Repeat, without any change, the entries presented below.

(Records from a data collection)

+---+

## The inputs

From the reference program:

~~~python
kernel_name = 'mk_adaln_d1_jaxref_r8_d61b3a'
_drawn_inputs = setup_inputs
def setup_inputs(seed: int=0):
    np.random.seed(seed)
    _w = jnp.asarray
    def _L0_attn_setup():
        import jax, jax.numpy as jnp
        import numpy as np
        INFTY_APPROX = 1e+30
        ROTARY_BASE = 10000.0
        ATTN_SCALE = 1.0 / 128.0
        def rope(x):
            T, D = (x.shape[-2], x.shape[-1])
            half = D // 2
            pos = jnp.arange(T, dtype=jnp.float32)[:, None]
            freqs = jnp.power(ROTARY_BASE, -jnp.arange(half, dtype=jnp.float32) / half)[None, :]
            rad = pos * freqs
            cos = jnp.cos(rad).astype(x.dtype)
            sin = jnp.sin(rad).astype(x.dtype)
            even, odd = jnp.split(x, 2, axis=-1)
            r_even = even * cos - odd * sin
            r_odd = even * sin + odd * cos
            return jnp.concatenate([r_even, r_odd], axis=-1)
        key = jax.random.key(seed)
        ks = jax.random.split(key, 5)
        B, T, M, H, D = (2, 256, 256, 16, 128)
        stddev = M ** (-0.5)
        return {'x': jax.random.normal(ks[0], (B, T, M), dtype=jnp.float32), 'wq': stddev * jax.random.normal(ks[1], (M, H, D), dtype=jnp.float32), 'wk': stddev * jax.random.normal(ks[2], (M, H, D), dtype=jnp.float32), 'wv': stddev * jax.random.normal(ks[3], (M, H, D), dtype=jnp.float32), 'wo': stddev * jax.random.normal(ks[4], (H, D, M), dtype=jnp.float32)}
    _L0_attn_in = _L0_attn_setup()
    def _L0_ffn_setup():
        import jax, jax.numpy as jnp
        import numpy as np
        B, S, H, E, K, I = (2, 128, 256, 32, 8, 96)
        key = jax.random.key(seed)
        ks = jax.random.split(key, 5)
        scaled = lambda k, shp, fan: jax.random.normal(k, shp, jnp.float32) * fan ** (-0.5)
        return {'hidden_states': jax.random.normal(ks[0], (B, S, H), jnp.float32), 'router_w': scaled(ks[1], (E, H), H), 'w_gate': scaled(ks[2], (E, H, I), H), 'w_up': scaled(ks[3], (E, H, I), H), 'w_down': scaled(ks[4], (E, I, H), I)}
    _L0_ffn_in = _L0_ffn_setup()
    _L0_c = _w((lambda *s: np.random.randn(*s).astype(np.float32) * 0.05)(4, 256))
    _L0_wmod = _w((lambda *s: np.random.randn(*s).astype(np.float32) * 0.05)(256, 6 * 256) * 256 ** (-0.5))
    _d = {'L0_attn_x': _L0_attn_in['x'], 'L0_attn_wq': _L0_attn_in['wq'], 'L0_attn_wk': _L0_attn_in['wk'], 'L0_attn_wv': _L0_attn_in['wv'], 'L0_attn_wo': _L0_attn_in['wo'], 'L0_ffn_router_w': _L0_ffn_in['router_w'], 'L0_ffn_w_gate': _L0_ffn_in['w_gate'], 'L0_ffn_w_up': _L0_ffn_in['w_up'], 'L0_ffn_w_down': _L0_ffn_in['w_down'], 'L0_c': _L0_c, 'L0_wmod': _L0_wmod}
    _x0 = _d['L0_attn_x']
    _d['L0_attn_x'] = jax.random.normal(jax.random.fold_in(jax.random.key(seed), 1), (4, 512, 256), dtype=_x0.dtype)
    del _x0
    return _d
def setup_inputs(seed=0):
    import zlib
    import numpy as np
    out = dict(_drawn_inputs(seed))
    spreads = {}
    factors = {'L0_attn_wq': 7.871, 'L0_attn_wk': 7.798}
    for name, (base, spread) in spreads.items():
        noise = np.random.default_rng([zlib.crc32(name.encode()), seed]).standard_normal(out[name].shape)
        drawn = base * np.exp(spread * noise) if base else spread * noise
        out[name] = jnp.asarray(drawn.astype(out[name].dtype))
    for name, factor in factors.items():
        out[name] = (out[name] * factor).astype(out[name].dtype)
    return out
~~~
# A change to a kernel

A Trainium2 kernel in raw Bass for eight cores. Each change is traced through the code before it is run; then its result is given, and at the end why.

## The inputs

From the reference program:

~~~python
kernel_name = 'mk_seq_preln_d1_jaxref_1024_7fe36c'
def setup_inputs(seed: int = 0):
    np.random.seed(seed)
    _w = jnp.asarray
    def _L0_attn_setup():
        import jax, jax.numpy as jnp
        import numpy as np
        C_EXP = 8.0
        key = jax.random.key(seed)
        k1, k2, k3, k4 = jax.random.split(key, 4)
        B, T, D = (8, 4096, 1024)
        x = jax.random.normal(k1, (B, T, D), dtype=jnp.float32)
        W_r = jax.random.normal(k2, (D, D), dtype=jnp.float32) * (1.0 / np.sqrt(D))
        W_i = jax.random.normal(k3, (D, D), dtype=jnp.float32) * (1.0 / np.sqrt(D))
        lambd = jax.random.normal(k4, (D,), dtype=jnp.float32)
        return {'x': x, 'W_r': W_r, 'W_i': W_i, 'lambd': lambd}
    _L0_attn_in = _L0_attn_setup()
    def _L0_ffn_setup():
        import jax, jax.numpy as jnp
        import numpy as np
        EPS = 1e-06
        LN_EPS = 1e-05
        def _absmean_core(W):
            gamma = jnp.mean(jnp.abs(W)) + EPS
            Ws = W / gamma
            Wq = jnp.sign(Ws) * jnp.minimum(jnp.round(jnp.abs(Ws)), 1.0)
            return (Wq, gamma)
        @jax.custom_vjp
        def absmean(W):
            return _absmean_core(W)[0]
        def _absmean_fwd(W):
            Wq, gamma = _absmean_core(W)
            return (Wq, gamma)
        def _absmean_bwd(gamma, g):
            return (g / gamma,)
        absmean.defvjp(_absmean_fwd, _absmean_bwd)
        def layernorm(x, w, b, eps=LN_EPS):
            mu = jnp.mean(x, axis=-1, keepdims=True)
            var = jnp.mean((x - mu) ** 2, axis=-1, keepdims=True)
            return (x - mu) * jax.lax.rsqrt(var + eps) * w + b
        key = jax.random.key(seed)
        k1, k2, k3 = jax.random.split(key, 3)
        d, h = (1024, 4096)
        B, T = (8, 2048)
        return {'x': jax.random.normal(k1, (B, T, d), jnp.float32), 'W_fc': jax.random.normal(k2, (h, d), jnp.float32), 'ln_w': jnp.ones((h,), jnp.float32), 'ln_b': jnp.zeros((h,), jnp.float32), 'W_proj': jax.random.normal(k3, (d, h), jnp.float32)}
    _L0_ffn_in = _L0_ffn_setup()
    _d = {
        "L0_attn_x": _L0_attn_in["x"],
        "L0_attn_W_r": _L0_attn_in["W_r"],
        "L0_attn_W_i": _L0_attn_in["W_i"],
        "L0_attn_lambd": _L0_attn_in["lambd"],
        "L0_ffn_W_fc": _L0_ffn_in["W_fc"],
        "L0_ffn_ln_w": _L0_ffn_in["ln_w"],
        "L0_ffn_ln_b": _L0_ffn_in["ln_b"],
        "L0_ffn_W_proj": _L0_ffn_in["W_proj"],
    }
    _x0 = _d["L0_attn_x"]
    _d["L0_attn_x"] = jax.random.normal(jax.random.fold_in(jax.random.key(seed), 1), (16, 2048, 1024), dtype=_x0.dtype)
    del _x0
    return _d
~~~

+---+

### Result of this exercise
## The inputs

From the reference program:

~~~python
kernel_name = 'mk_adaln_d1_jaxref_r8_d61b3a'
_drawn_inputs = setup_inputs
def setup_inputs(seed: int=0):
    np.random.seed(seed)
    _w = jnp.asarray
    def _L0_attn_setup():
        import jax, jax.numpy as jnp
        import numpy as np
        INFTY_APPROX = 1e+30
        ROTARY_BASE = 10000.0
        ATTN_SCALE = 1.0 / 128.0
        def rope(x):
            T, D = (x.shape[-2], x.shape[-1])
            half = D // 2
            pos = jnp.arange(T, dtype=jnp.float32)[:, None]
            freqs = jnp.power(ROTARY_BASE, -jnp.arange(half, dtype=jnp.float32) / half)[None, :]
            rad = pos * freqs
            cos = jnp.cos(rad).astype(x.dtype)
            sin = jnp.sin(rad).astype(x.dtype)
            even, odd = jnp.split(x, 2, axis=-1)
            r_even = even * cos - odd * sin
            r_odd = even * sin + odd * cos
            return jnp.concatenate([r_even, r_odd], axis=-1)
        key = jax.random.key(seed)
        ks = jax.random.split(key, 5)
        B, T, M, H, D = (2, 256, 256, 16, 128)
        stddev = M ** (-0.5)
        return {'x': jax.random.normal(ks[0], (B, T, M), dtype=jnp.float32), 'wq': stddev * jax.random.normal(ks[1], (M, H, D), dtype=jnp.float32), 'wk': stddev * jax.random.normal(ks[2], (M, H, D), dtype=jnp.float32), 'wv': stddev * jax.random.normal(ks[3], (M, H, D), dtype=jnp.float32), 'wo': stddev * jax.random.normal(ks[4], (H, D, M), dtype=jnp.float32)}
    _L0_attn_in = _L0_attn_setup()
    def _L0_ffn_setup():
        import jax, jax.numpy as jnp
        import numpy as np
        B, S, H, E, K, I = (2, 128, 256, 32, 8, 96)
        key = jax.random.key(seed)
        ks = jax.random.split(key, 5)
        scaled = lambda k, shp, fan: jax.random.normal(k, shp, jnp.float32) * fan ** (-0.5)
        return {'hidden_states': jax.random.normal(ks[0], (B, S, H), jnp.float32), 'router_w': scaled(ks[1], (E, H), H), 'w_gate': scaled(ks[2], (E, H, I), H), 'w_up': scaled(ks[3], (E, H, I), H), 'w_down': scaled(ks[4], (E, I, H), I)}
    _L0_ffn_in = _L0_ffn_setup()
    _L0_c = _w((lambda *s: np.random.randn(*s).astype(np.float32) * 0.05)(4, 256))
    _L0_wmod = _w((lambda *s: np.random.randn(*s).astype(np.float32) * 0.05)(256, 6 * 256) * 256 ** (-0.5))
    _d = {'L0_attn_x': _L0_attn_in['x'], 'L0_attn_wq': _L0_attn_in['wq'], 'L0_attn_wk': _L0_attn_in['wk'], 'L0_attn_wv': _L0_attn_in['wv'], 'L0_attn_wo': _L0_attn_in['wo'], 'L0_ffn_router_w': _L0_ffn_in['router_w'], 'L0_ffn_w_gate': _L0_ffn_in['w_gate'], 'L0_ffn_w_up': _L0_ffn_in['w_up'], 'L0_ffn_w_down': _L0_ffn_in['w_down'], 'L0_c': _L0_c, 'L0_wmod': _L0_wmod}
    _x0 = _d['L0_attn_x']
    _d['L0_attn_x'] = jax.random.normal(jax.random.fold_in(jax.random.key(seed), 1), (4, 512, 256), dtype=_x0.dtype)
    del _x0
    return _d
def setup_inputs(seed=0):
    import zlib
    import numpy as np
    out = dict(_drawn_inputs(seed))
    spreads = {}
    factors = {'L0_attn_wq': 7.871, 'L0_attn_wk': 7.798}
    for name, (base, spread) in spreads.items():
        noise = np.random.default_rng([zlib.crc32(name.encode()), seed]).standard_normal(out[name].shape)
        drawn = base * np.exp(spread * noise) if base else spread * noise
        out[name] = jnp.asarray(drawn.astype(out[name].dtype))
    for name, factor in factors.items():
        out[name] = (out[name] * factor).astype(out[name].dtype)
    return out
~~~
# A change to a kernel

A Trainium2 kernel in raw Bass for eight cores. Each change is traced through the code before it is run; then its result is given, and at the end why.

## The inputs

From the reference program:

~~~python
kernel_name = 'mk_seq_preln_d1_jaxref_1024_7fe36c'
def setup_inputs(seed: int = 0):
    np.random.seed(seed)
    _w = jnp.asarray
    def _L0_attn_setup():
        import jax, jax.numpy as jnp
        import numpy as np
        C_EXP = 8.0
        key = jax.random.key(seed)
        k1, k2, k3, k4 = jax.random.split(key, 4)
        B, T, D = (8, 4096, 1024)
        x = jax.random.normal(k1, (B, T, D), dtype=jnp.float32)
        W_r = jax.random.normal(k2, (D, D), dtype=jnp.float32) * (1.0 / np.sqrt(D))
        W_i = jax.random.normal(k3, (D, D), dtype=jnp.float32) * (1.0 / np.sqrt(D))
        lambd = jax.random.normal(k4, (D,), dtype=jnp.float32)
        return {'x': x, 'W_r': W_r, 'W_i': W_i, 'lambd': lambd}
    _L0_attn_in = _L0_attn_setup()
    def _L0_ffn_setup():
        import jax, jax.numpy as jnp
        import numpy as np
        EPS = 1e-06
        LN_EPS = 1e-05
        def _absmean_core(W):
            gamma = jnp.mean(jnp.abs(W)) + EPS
            Ws = W / gamma
            Wq = jnp.sign(Ws) * jnp.minimum(jnp.round(jnp.abs(Ws)), 1.0)
            return (Wq, gamma)
        @jax.custom_vjp
        def absmean(W):
            return _absmean_core(W)[0]
        def _absmean_fwd(W):
            Wq, gamma = _absmean_core(W)
            return (Wq, gamma)
        def _absmean_bwd(gamma, g):
            return (g / gamma,)
        absmean.defvjp(_absmean_fwd, _absmean_bwd)
        def layernorm(x, w, b, eps=LN_EPS):
            mu = jnp.mean(x, axis=-1, keepdims=True)
            var = jnp.mean((x - mu) ** 2, axis=-1, keepdims=True)
            return (x - mu) * jax.lax.rsqrt(var + eps) * w + b
        key = jax.random.key(seed)
        k1, k2, k3 = jax.random.split(key, 3)
        d, h = (1024, 4096)
        B, T = (8, 2048)
        return {'x': jax.random.normal(k1, (B, T, d), jnp.float32), 'W_fc': jax.random.normal(k2, (h, d), jnp.float32), 'ln_w': jnp.ones((h,), jnp.float32), 'ln_b': jnp.zeros((h,), jnp.float32), 'W_proj': jax.random.normal(k3, (d, h), jnp.float32)}
    _L0_ffn_in = _L0_ffn_setup()
    _d = {
        "L0_attn_x": _L0_attn_in["x"],
        "L0_attn_W_r": _L0_attn_in["W_r"],
        "L0_attn_W_i": _L0_attn_in["W_i"],
        "L0_attn_lambd": _L0_attn_in["lambd"],
        "L0_ffn_W_fc": _L0_ffn_in["W_fc"],
        "L0_ffn_ln_w": _L0_ffn_in["ln_w"],
        "L0_ffn_ln_b": _L0_ffn_in["ln_b"],
        "L0_ffn_W_proj": _L0_ffn_in["W_proj"],
    }
    _x0 = _d["L0_attn_x"]
    _d["L0_attn_x"] = jax.random.normal(jax.random.fold_in(jax.random.key(seed), 1), (16, 2048, 1024), dtype=_x0.dtype)
    del _x0
    return _d
~~~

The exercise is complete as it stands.